I sought employment as soon as my age permitted and married the first guy that came along, who happened to be twice my age. I was soo willing to do anything, anything, to get out of my parents house.
I managed to hold down jobs, for the most part, as a nurses aide working in nursing homes and private homes. I needed a paycheck as my husband had great difficulty finding and keeping a job. We moved and ran from bill and rent collectors, borrowed whenever we could and lived paycheck to paycheck.
I don't recommend living in poverty to anyone. Its a...pardon my French, mind fuck. Ones whole mentality becomes rearranged to finding and securing money and sources of food. Poverty of house and mind is extremely demoralizing and degrading. Its hard to have any self-esteem at all when you are begging for a meal or a ride.

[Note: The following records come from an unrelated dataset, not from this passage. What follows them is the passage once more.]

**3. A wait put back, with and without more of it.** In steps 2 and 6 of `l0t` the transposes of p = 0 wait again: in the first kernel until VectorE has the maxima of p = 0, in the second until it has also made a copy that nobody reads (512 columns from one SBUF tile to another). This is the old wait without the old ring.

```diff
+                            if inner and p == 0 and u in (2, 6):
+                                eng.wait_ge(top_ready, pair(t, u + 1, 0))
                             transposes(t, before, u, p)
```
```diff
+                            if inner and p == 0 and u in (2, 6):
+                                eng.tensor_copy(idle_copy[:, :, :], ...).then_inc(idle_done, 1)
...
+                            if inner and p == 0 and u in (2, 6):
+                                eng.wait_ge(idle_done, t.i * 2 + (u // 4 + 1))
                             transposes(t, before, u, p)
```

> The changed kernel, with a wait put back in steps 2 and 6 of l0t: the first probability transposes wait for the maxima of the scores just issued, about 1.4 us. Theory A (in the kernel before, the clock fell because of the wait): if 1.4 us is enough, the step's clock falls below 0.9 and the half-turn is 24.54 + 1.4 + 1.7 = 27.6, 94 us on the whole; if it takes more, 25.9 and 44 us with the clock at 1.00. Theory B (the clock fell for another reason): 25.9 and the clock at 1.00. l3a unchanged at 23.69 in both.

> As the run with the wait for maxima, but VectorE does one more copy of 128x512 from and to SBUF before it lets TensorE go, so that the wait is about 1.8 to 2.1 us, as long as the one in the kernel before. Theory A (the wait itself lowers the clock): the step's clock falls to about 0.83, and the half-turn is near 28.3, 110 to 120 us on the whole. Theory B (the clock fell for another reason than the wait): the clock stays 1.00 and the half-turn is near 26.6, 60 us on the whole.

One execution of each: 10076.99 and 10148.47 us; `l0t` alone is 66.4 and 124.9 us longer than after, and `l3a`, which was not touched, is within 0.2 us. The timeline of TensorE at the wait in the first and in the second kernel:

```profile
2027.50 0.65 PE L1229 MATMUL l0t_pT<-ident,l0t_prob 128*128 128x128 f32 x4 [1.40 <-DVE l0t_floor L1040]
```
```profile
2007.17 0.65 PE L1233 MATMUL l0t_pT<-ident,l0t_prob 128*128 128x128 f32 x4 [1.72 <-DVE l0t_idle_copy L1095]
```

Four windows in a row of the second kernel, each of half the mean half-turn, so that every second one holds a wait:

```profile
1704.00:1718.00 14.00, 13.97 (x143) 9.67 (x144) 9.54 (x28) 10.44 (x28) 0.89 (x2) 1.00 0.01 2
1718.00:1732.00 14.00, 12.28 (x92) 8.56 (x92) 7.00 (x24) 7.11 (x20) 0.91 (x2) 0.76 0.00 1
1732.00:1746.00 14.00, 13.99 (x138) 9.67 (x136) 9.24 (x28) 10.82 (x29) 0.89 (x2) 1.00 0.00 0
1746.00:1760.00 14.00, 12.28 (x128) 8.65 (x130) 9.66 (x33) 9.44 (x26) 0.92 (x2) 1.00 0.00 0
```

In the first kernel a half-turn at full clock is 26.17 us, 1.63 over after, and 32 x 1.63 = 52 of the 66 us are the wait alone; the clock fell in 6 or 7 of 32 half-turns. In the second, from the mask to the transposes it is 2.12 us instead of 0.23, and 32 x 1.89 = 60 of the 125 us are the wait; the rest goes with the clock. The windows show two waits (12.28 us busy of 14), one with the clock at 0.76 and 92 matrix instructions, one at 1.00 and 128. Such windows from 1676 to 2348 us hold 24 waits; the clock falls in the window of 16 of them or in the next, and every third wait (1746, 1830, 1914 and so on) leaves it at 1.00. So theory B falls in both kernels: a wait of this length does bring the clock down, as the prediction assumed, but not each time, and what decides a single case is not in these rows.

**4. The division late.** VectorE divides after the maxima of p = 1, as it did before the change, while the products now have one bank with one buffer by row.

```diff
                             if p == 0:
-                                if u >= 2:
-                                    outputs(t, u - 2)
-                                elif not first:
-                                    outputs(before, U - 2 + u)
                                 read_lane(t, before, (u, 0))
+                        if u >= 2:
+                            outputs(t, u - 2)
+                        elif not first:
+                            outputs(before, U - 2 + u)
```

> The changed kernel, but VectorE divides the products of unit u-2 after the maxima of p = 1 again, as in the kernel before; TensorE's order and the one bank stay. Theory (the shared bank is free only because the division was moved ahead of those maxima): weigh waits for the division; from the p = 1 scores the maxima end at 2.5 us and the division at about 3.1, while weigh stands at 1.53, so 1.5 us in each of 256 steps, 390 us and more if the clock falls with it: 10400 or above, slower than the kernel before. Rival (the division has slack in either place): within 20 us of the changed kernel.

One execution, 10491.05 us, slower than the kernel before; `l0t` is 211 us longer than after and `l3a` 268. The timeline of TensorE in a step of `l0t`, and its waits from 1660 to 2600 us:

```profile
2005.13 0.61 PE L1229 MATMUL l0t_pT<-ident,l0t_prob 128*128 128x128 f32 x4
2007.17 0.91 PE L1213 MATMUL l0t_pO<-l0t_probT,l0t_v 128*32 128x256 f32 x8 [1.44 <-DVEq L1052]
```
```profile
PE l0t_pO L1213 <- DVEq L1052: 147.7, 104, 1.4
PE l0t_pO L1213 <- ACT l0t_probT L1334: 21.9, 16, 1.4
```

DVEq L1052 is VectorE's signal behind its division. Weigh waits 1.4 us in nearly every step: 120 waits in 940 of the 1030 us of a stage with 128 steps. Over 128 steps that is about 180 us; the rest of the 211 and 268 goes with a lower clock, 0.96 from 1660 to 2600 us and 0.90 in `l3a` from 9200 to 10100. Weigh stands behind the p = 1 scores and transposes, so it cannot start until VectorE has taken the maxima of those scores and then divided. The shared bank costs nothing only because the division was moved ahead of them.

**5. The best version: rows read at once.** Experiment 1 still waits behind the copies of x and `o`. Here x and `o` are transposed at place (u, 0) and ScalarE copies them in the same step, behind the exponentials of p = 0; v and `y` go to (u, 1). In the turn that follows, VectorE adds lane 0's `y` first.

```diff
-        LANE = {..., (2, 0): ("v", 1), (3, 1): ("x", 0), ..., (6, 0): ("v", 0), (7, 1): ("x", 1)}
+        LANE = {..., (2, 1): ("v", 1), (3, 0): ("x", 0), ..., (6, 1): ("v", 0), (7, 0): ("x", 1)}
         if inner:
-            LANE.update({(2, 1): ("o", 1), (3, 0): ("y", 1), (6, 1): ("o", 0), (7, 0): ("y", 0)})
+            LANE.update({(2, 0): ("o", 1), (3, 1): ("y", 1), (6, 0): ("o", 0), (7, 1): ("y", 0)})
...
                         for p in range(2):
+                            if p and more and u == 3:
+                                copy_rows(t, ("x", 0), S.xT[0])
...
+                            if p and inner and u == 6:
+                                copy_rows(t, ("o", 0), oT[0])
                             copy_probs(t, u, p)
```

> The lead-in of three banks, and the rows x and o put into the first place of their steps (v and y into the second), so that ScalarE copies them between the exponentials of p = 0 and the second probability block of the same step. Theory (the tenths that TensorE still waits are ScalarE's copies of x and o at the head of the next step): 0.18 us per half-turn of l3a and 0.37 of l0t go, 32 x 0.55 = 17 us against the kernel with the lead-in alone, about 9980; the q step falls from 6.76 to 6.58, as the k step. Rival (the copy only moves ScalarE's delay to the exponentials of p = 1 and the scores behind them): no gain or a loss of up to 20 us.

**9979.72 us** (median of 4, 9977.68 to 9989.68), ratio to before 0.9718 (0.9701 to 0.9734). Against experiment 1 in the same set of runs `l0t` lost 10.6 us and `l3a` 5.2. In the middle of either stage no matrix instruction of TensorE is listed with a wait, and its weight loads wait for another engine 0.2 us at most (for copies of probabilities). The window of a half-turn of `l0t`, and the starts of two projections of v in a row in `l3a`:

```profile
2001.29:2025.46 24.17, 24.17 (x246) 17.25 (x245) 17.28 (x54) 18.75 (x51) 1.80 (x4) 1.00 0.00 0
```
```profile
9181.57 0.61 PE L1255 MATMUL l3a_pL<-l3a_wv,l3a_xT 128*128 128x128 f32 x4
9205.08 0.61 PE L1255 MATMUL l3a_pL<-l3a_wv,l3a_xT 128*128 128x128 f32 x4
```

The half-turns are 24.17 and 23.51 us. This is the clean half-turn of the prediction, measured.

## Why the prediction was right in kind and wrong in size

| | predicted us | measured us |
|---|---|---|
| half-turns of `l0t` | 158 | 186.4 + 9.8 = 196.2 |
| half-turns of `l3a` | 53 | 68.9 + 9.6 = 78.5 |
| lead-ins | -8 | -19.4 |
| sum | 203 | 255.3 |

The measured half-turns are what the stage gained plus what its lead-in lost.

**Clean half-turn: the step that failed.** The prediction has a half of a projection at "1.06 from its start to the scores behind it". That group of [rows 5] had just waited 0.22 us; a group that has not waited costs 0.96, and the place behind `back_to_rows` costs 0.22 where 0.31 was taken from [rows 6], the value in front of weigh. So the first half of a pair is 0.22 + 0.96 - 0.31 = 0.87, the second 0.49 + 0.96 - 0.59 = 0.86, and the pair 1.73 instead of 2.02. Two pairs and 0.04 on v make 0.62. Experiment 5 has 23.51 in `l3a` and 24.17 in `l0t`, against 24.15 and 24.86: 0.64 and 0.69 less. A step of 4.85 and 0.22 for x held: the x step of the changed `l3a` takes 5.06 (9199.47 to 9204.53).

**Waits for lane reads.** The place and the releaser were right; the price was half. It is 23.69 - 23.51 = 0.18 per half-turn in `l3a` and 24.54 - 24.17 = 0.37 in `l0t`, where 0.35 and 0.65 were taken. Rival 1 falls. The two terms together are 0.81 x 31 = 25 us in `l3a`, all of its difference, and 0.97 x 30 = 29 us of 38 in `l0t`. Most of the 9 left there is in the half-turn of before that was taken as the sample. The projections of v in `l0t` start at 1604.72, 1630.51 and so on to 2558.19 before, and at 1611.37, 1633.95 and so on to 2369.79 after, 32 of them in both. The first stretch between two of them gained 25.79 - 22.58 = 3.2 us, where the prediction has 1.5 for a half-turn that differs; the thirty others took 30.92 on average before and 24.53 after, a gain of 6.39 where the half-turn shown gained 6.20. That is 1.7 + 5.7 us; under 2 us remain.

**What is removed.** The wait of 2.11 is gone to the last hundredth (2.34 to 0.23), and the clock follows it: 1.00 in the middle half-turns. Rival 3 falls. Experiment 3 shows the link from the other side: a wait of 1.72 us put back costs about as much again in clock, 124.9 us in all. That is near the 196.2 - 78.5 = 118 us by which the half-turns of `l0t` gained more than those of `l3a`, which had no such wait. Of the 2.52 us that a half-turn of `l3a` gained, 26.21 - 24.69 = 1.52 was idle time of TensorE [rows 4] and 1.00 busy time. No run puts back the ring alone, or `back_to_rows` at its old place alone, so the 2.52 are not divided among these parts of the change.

In my twenties, I just figured I had some sort of mental illness going on as by this time I had glimpsed the outside world and was very much aware of how my thinking and feelings were radically different from everyone elses. I sought therapy and was told I was bipolar with a smidgen of schizo affective disorder thrown in. I had my share of medication trials and errors. Nothing worked for long, go figure...I wasn't mentally ill, I had Aspergers but back in the 90's no one could recognize it.
My days continued to be filled with fear and trying to survive. I was unable to fit in anywhere and continued to wonder why I was so different. I pretty much attributed all my anxiety and troubles with the whole growing up abused theory and that worked, making sense in my head.
It wasn't until many years later, in my late thirties when I had my Eldest son tested at a local clinic that it finally dawned on me that I had Aspergers. Funny, not really but typical...it took me about two years of little bits of research and pondering here and there for me to finally grasp the full meaning of the phrase, "I Have Aspergers".